Exercise prompt: Give back exactly the first lines of the entries below, through the line with "N, D), dtype=jnp.float32)".

┏━━

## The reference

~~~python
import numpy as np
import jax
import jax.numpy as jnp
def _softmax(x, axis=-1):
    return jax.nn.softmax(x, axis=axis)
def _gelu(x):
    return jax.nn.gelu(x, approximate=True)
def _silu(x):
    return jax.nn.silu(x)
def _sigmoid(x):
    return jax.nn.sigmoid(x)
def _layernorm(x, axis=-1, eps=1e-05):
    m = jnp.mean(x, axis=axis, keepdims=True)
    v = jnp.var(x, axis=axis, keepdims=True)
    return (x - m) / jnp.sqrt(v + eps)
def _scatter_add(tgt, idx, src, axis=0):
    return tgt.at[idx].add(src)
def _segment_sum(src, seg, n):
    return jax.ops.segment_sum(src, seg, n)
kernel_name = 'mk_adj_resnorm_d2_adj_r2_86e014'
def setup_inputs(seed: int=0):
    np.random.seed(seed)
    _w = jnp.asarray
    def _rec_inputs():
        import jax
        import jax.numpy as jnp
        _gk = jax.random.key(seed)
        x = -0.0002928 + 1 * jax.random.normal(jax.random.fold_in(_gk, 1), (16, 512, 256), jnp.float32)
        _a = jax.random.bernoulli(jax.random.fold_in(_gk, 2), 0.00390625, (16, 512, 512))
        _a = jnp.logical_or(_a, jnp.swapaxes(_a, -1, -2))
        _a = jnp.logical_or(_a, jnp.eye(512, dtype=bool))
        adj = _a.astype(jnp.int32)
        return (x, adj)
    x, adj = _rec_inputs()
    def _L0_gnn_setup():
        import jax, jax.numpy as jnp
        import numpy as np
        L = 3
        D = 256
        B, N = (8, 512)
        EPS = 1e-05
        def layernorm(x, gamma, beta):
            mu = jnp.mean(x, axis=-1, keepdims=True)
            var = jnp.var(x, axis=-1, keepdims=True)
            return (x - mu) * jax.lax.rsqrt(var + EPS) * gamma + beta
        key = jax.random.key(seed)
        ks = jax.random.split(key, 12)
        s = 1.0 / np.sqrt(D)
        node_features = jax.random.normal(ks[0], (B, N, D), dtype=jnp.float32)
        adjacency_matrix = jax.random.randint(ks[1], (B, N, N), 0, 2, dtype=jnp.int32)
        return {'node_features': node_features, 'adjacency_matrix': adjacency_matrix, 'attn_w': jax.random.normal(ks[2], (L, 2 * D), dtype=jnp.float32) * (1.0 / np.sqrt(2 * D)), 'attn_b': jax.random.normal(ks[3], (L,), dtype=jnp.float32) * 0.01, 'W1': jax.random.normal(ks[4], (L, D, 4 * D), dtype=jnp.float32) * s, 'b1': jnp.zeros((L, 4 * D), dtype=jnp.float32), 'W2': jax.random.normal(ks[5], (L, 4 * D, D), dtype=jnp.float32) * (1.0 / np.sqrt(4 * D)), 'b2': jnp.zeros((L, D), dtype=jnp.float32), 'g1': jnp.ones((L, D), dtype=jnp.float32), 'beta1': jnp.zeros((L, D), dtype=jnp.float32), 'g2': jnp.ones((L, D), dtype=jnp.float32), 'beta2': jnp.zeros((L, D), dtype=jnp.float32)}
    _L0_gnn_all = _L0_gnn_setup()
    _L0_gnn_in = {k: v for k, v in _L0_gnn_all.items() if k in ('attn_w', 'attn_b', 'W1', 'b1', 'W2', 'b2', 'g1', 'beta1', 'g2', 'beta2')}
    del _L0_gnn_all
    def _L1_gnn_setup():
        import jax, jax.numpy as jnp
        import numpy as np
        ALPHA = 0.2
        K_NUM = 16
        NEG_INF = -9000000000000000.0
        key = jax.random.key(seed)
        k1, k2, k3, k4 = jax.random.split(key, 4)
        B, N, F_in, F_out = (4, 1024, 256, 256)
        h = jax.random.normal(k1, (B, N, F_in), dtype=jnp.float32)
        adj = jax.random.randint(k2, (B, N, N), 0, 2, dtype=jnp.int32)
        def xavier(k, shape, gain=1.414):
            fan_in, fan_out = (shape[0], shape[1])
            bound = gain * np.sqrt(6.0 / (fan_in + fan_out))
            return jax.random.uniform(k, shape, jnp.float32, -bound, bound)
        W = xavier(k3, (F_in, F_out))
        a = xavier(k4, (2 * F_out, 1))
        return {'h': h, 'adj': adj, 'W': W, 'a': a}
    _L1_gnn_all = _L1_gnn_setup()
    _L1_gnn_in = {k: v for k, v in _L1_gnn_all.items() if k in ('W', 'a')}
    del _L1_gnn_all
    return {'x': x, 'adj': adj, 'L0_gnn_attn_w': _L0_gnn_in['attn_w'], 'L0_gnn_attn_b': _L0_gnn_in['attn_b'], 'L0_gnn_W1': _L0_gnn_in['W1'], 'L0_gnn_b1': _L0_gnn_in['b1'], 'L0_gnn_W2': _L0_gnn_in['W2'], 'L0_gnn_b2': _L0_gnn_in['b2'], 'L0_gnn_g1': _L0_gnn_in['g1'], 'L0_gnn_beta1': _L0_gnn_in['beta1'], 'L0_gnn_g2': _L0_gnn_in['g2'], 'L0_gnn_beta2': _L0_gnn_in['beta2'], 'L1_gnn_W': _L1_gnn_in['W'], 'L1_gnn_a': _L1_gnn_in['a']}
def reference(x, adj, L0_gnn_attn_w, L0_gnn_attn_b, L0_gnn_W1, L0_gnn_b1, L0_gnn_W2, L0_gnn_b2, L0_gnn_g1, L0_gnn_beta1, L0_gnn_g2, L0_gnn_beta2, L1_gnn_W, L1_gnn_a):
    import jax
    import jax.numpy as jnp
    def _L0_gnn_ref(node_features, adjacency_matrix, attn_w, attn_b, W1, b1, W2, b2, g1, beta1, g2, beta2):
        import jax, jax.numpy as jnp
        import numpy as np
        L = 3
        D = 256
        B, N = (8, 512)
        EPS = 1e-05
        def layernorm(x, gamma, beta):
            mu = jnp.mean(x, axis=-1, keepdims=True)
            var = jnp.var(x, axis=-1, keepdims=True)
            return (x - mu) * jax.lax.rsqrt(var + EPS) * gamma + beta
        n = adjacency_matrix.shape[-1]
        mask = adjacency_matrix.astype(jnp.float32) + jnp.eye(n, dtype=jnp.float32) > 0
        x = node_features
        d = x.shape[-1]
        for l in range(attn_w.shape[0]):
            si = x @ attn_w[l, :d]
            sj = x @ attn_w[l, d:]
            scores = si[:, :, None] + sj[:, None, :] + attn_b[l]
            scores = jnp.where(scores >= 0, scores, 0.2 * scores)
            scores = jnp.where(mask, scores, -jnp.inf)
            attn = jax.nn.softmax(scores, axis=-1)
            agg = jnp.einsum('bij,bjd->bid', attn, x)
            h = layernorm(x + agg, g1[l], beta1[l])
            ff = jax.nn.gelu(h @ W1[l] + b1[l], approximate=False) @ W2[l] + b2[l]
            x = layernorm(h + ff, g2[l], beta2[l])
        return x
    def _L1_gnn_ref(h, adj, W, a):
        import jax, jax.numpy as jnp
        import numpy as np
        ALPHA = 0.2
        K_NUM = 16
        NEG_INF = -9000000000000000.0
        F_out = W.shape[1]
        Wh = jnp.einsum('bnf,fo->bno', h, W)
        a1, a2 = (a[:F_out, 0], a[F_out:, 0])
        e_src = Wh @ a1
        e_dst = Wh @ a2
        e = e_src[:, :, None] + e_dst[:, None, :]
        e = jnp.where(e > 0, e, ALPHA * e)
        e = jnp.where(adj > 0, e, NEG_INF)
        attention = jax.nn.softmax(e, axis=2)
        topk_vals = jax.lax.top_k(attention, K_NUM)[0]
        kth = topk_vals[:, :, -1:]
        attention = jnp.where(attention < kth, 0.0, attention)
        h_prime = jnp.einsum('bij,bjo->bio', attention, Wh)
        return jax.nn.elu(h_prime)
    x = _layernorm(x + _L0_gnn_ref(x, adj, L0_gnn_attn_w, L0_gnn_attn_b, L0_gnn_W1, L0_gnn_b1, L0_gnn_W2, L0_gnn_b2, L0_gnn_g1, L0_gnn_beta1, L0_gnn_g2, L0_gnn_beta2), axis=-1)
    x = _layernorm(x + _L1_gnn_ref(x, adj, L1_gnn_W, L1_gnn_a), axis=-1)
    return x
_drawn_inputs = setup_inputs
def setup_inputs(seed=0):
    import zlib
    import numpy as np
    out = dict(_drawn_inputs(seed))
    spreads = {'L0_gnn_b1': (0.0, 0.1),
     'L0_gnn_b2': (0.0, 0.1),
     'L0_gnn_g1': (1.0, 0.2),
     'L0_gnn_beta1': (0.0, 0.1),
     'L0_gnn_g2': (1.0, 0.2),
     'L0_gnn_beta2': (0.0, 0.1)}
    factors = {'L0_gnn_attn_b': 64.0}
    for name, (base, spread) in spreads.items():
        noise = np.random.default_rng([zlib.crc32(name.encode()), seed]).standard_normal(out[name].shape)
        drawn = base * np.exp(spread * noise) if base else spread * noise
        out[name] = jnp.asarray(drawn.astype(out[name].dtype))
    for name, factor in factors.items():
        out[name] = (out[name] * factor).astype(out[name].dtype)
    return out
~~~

┗━━

Answer box:
## The reference

~~~python
import numpy as np
import jax
import jax.numpy as jnp
def _softmax(x, axis=-1):
    return jax.nn.softmax(x, axis=axis)
def _gelu(x):
    return jax.nn.gelu(x, approximate=True)
def _silu(x):
    return jax.nn.silu(x)
def _sigmoid(x):
    return jax.nn.sigmoid(x)
def _layernorm(x, axis=-1, eps=1e-05):
    m = jnp.mean(x, axis=axis, keepdims=True)
    v = jnp.var(x, axis=axis, keepdims=True)
    return (x - m) / jnp.sqrt(v + eps)
def _scatter_add(tgt, idx, src, axis=0):
    return tgt.at[idx].add(src)
def _segment_sum(src, seg, n):
    return jax.ops.segment_sum(src, seg, n)
kernel_name = 'mk_adj_resnorm_d2_adj_r2_86e014'
def setup_inputs(seed: int=0):
    np.random.seed(seed)
    _w = jnp.asarray
    def _rec_inputs():
        import jax
        import jax.numpy as jnp
        _gk = jax.random.key(seed)
        x = -0.0002928 + 1 * jax.random.normal(jax.random.fold_in(_gk, 1), (16, 512, 256), jnp.float32)
        _a = jax.random.bernoulli(jax.random.fold_in(_gk, 2), 0.00390625, (16, 512, 512))
        _a = jnp.logical_or(_a, jnp.swapaxes(_a, -1, -2))
        _a = jnp.logical_or(_a, jnp.eye(512, dtype=bool))
        adj = _a.astype(jnp.int32)
        return (x, adj)
    x, adj = _rec_inputs()
    def _L0_gnn_setup():
        import jax, jax.numpy as jnp
        import numpy as np
        L = 3
        D = 256
        B, N = (8, 512)
        EPS = 1e-05
        def layernorm(x, gamma, beta):
            mu = jnp.mean(x, axis=-1, keepdims=True)
            var = jnp.var(x, axis=-1, keepdims=True)
            return (x - mu) * jax.lax.rsqrt(var + EPS) * gamma + beta
        key = jax.random.key(seed)
        ks = jax.random.split(key, 12)
        s = 1.0 / np.sqrt(D)
        node_features = jax.random.normal(ks[0], (B, N, D), dtype=jnp.float32)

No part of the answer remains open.